Take Your Degree Further
What is a Portfolio Program?
Graduate portfolio programs provide opportunities for enrolled graduate students to obtain transcriptable credentials in cross-disciplinary academic areas of inquiry while they are completing the requirements for a graduate degree in a particular discipline. Portfolio programs promote cross-disciplinary scholarship and study by bringing together faculty and students from a variety of disciplines whose interests transcend boundaries of traditional academic disciplines. Portfolio programs are not degree programs.
The Office of Graduate Studies provides an overview of the university’s general portfolio program requirements.
To be eligible to participate in a portfolio program, students must be admitted into one of the university’s graduate degree programs. If a student’s graduate degree is conferred while their portfolio program is in progress, they may continue enrollment to complete the portfolio under the following circumstances:
- The student must enroll as a non-degree-seeking student in one of the graduate programs sponsoring the portfolio program.
- The student must have completed at least two of the courses required for the portfolio at the time that their degree is conferred (a student may not begin a portfolio program after their degree is conferred).
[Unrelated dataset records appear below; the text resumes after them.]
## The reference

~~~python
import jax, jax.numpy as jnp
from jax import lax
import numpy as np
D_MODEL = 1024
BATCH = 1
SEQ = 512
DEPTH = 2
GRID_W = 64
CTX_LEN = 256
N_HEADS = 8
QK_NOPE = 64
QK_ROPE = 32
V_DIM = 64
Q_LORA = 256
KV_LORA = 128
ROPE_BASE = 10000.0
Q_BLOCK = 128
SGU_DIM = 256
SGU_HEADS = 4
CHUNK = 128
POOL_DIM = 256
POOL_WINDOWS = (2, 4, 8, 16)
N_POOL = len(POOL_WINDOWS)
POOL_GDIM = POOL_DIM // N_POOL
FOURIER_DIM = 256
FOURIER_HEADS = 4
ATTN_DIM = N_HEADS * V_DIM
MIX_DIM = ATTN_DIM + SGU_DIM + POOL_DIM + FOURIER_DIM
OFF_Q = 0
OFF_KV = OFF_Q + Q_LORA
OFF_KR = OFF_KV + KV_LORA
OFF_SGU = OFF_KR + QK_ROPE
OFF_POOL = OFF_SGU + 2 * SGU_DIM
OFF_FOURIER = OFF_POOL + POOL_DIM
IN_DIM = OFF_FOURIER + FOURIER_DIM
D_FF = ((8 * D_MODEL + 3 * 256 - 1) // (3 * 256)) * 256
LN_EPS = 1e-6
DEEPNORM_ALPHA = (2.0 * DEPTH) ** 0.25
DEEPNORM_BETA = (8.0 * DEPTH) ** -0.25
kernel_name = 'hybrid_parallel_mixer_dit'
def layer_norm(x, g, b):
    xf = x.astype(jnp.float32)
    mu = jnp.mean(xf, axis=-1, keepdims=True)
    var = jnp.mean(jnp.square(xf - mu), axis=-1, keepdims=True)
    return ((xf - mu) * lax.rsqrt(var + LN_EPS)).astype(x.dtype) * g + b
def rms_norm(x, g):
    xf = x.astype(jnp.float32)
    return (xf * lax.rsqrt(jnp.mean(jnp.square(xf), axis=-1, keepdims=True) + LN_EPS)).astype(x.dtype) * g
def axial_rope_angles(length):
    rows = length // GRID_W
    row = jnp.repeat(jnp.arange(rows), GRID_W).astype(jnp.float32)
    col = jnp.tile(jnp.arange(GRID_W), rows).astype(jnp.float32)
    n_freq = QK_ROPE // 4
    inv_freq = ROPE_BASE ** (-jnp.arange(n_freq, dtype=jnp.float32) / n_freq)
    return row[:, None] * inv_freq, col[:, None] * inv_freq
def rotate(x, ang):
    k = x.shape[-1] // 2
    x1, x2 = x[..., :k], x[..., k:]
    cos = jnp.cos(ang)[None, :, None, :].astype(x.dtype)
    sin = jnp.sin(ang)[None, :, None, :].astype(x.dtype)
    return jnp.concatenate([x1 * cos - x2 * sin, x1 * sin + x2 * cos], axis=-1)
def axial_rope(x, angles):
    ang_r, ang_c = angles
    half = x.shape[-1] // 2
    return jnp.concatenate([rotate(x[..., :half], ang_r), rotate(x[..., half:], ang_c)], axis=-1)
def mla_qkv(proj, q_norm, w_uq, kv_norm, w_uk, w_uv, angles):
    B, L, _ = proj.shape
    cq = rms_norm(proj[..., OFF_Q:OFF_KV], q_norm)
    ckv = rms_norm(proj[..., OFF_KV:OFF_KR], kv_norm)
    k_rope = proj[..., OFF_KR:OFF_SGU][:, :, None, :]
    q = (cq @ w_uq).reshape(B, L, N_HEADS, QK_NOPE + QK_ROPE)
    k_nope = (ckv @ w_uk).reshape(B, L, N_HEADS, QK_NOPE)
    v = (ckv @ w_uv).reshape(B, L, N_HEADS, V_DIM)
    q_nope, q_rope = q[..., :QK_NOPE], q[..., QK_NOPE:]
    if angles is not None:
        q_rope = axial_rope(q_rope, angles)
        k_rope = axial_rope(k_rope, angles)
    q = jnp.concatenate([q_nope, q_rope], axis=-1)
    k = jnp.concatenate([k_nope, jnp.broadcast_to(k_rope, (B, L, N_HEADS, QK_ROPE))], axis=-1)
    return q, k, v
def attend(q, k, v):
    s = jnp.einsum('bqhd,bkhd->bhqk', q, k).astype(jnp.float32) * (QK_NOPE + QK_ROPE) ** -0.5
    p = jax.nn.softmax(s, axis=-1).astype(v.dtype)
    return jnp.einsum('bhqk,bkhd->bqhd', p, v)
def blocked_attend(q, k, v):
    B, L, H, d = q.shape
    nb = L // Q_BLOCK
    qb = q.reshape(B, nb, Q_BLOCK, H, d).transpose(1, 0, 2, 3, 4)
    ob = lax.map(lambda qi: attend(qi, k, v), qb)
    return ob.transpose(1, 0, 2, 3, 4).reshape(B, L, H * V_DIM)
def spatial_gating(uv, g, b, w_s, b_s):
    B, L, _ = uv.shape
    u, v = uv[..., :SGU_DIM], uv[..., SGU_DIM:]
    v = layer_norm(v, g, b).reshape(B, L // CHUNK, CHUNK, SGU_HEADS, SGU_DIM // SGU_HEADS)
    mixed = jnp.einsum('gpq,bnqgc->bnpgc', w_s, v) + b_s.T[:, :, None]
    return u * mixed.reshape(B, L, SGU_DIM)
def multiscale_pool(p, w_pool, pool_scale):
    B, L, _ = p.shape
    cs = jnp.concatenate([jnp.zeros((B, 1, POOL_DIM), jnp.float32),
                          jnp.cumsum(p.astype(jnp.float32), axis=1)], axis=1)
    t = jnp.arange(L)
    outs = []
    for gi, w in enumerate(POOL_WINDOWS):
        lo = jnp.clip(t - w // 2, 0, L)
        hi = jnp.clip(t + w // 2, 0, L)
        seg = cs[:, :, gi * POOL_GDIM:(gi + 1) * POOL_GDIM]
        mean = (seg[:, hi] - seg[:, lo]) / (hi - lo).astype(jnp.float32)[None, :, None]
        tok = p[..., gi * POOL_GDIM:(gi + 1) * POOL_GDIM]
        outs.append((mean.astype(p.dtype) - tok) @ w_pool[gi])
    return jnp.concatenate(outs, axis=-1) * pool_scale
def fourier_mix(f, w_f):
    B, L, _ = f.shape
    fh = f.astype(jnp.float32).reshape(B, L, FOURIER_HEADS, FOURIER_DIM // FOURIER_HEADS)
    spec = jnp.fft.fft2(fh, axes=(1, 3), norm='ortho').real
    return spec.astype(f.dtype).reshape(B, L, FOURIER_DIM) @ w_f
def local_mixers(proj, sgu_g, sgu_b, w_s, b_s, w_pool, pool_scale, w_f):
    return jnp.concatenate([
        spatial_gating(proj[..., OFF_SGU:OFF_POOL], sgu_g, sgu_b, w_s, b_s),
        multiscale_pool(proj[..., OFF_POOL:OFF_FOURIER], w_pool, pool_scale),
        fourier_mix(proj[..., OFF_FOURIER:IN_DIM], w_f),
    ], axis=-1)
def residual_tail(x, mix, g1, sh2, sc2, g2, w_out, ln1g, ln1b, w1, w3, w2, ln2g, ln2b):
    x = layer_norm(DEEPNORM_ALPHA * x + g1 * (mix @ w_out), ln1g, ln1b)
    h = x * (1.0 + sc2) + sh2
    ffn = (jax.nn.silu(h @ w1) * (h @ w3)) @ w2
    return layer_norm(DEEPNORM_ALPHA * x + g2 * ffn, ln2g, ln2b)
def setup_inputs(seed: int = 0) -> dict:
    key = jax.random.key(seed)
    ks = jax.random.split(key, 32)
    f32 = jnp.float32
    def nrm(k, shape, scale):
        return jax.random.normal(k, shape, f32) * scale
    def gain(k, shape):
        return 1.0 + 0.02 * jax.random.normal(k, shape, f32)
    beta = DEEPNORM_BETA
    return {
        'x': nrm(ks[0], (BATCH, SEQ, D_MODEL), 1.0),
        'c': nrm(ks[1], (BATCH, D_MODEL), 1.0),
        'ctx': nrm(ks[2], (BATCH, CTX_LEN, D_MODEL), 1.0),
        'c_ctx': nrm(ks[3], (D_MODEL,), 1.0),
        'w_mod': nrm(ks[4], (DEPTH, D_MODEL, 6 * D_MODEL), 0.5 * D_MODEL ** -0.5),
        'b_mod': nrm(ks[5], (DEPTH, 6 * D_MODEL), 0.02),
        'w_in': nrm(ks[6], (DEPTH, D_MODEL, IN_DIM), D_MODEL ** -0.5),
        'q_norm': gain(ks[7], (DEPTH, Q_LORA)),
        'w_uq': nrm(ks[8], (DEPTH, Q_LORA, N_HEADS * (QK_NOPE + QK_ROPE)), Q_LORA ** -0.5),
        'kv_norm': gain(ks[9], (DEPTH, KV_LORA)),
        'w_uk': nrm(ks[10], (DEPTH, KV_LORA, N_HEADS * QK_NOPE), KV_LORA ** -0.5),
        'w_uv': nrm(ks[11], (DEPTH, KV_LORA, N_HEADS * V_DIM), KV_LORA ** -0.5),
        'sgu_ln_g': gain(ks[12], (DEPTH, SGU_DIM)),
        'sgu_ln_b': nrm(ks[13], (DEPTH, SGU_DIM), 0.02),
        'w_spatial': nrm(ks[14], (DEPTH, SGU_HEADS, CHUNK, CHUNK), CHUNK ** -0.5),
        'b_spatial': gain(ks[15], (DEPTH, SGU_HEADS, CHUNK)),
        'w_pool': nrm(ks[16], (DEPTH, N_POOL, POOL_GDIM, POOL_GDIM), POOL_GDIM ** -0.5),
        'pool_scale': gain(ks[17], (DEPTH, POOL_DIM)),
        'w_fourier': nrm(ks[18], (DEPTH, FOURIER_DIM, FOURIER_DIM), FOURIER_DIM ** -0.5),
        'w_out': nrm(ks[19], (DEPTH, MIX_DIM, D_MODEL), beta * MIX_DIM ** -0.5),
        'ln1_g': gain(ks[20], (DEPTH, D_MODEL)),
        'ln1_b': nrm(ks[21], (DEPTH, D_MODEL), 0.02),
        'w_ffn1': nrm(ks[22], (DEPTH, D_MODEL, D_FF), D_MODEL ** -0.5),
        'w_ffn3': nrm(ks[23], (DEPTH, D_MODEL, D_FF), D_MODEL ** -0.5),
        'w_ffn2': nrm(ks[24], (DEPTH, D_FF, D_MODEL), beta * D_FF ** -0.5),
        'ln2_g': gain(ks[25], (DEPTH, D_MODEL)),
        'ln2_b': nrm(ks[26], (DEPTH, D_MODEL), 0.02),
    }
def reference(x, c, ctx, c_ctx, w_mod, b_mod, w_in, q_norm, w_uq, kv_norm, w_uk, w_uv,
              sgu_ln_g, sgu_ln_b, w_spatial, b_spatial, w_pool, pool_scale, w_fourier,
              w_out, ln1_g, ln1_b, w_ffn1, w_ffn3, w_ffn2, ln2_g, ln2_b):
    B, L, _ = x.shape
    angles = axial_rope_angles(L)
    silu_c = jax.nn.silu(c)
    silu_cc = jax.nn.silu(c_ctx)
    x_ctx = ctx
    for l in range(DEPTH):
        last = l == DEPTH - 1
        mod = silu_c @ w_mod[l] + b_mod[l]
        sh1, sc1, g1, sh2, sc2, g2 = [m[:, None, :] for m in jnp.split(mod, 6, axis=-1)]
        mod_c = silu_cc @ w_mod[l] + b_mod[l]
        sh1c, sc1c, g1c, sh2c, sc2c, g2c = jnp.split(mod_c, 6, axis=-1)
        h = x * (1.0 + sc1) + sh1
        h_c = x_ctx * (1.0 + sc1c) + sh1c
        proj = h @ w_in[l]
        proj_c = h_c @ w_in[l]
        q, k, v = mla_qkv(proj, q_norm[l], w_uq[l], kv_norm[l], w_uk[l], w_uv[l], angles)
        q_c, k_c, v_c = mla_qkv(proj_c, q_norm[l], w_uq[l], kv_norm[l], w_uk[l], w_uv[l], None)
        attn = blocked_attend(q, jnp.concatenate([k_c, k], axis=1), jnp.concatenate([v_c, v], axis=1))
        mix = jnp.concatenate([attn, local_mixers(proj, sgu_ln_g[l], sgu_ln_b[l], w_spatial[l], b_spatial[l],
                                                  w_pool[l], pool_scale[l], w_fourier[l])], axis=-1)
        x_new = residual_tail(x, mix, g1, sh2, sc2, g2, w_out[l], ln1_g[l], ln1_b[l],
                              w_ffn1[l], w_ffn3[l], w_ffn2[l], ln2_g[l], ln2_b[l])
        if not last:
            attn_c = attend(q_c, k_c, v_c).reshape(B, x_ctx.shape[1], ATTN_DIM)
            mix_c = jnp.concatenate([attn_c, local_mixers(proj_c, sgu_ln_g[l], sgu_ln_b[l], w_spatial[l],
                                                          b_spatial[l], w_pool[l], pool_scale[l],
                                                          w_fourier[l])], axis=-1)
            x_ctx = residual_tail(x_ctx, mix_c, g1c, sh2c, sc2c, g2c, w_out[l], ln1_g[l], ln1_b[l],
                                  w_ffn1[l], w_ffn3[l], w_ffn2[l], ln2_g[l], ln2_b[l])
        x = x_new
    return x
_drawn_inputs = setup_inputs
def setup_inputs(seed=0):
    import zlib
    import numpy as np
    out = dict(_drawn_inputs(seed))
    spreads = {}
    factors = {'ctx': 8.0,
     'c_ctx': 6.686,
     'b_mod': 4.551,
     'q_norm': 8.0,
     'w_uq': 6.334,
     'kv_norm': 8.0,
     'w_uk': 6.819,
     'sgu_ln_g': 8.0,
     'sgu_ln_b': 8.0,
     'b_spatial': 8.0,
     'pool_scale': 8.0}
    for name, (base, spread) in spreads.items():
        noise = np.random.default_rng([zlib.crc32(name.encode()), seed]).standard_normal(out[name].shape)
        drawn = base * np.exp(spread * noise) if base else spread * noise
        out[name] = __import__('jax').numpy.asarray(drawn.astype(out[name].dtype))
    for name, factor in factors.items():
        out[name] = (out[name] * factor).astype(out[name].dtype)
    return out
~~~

- The portfolio administrator must request permission from The Graduate School to allow the student to complete a post-graduation portfolio and provide confirmation that the student has completed at least two portfolio courses.
- The student may not have a break in enrollment period – a student will not be readmitted for the purpose of completing a portfolio program.
The requirements for participating in a Graduate portfolio program are as follows:
- A minimum of 9 and a maximum of 15 credit hours of thematically related graduate coursework (typically 3-5 courses) selected from a variety of pre-determined disciplines/graduate programs.
- To ensure the effective expansion of cross-disciplinary content expertise, each student’s portfolio must include content courses offered by at least two graduate programs outside of the student’s primary degree major.
- An independent paper or project related to the student’s work in a given area or a scholarly essay that is presented at a research colloquium attended by faculty and students from the academic disciplines included in the cross-disciplinary area of inquiry.
- Some portfolio programs may require one Independent Study Course and/or one Internship course.
Master’s Reports, Master’s Theses and Doctoral Dissertations may be used to satisfy the independent paper/project requirement of a portfolio program; however, these courses may not be used to satisfy the 9-15 credit-hour coursework requirement.